Recibí atención médica y psicológica por parte de Médicos Sin Fronteras. Estoy en tratamiento. Las psicólogas me han ayudado mucho. Pero aún tengo crisis. Con el frío vienen los recuerdos. Lloro dormida. Hablo sin darme cuenta. Me encierro en el baño cuando siento que todo vuelve. El encierro me afecta. Las condiciones del albergue son difíciles: cierran los baños, hay niños, pero no hay compasión. Escucho voces fuertes, gritos, y me siento en peligro otra vez. Me cuesta estar tranquila. 

Hay cosas que no puedo evitar. Hay palabras, tonos de voz, que me disparan recuerdos. Cuando pasa, me encierro a rezar. No salgo mucho. No quiero ver comida. Espero que lo que pasé no lo viva nadie más. Somos seres humanos. He tratado de disimular, pero es algo que queda marcado. Al menos que se proteja a los niños, que no vean ni vivan lo que yo vi. Los niños han visto demasiadas cosas horribles. Un día van a reaccionar, y me preocupa lo que puedan cargar. 

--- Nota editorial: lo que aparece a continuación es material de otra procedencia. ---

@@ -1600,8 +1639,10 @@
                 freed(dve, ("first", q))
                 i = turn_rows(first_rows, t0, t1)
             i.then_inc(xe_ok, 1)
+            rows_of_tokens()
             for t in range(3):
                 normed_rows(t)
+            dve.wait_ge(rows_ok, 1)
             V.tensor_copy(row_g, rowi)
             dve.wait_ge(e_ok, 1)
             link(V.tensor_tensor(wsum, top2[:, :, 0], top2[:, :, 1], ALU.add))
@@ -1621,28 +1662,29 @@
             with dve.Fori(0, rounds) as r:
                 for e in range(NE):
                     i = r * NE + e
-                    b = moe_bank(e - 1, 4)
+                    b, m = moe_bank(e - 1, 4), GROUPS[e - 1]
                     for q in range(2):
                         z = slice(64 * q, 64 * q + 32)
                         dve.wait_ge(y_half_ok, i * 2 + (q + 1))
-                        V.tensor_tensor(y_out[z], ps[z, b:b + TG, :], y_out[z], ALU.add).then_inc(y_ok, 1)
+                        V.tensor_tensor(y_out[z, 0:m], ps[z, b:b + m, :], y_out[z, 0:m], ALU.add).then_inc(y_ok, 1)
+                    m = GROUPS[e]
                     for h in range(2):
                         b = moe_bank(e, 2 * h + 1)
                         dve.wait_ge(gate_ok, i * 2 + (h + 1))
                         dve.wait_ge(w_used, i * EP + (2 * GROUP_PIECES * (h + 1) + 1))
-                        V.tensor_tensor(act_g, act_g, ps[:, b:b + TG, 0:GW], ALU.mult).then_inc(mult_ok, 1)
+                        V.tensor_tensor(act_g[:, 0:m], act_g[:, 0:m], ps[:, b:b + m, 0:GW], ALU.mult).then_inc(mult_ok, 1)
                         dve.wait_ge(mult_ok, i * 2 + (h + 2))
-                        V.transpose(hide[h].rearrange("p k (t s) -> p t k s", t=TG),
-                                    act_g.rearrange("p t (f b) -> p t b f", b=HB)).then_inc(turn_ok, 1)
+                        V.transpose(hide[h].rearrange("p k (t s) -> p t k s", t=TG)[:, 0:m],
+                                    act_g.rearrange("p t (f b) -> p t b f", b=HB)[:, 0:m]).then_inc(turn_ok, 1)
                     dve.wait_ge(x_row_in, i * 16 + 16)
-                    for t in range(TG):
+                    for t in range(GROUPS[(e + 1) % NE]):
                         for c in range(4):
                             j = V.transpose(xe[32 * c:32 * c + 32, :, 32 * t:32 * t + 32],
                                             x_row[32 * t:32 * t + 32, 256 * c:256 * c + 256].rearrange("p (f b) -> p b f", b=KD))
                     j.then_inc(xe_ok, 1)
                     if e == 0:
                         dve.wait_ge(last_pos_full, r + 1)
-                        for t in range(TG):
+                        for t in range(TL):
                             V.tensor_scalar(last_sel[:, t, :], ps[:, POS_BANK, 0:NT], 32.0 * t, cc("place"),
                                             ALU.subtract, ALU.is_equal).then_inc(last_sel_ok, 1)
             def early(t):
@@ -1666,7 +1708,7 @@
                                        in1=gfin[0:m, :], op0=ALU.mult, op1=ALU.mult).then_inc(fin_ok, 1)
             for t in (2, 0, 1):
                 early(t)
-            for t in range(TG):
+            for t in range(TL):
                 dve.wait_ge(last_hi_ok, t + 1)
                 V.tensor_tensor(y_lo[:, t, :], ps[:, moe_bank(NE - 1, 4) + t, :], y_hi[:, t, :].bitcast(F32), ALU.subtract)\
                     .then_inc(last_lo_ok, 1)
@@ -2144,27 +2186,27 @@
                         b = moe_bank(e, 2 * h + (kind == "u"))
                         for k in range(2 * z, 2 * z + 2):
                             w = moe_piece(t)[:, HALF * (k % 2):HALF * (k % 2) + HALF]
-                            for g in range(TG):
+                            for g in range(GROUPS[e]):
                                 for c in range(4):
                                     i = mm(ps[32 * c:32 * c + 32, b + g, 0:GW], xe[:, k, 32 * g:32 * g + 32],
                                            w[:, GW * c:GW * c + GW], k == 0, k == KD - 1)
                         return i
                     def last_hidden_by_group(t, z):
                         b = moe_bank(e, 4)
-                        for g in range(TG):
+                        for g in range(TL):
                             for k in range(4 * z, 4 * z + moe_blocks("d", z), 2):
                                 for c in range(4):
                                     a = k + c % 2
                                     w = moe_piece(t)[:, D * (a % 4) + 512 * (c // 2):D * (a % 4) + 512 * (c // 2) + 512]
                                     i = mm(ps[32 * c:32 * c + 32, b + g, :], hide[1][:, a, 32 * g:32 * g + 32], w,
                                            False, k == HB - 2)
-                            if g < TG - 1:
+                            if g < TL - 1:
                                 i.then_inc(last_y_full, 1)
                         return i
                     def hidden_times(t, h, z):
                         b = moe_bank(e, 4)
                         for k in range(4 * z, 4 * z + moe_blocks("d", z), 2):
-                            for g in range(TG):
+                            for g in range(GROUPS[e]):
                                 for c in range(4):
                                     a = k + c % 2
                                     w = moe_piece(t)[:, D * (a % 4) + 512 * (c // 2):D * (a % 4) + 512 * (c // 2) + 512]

Mi mayor deseo es poder olvidar. Ya llevo dos meses y medio aquí. Y hay cosas que no se pueden borrar. Me siento muy lejos de la mujer que era. Fui madre y padre para mis hijos. Salí adelante sola desde los 23 años. Pero no encuentro el valor de contarles lo que me pasó. Temo afectar a mi hijo, que es prediabético. Mi hija tiene niños pequeños. No quiero que lo sepan. No quiero que sufran por mí. Espero poder superarlo. Tengo fe en Dios. Y le agradezco a los médicos que me han escuchado. Tengo esperanza de que un día, los corazones duros cambien, y que lo que vivimos muchas mujeres en el camino no se repita nunca más”. 

 

El testimonio fue tomado en Matamoros, Tamaulipasen febrero de 2024.

*Nombre ficticio para proteger la identidad y seguridad de la persona.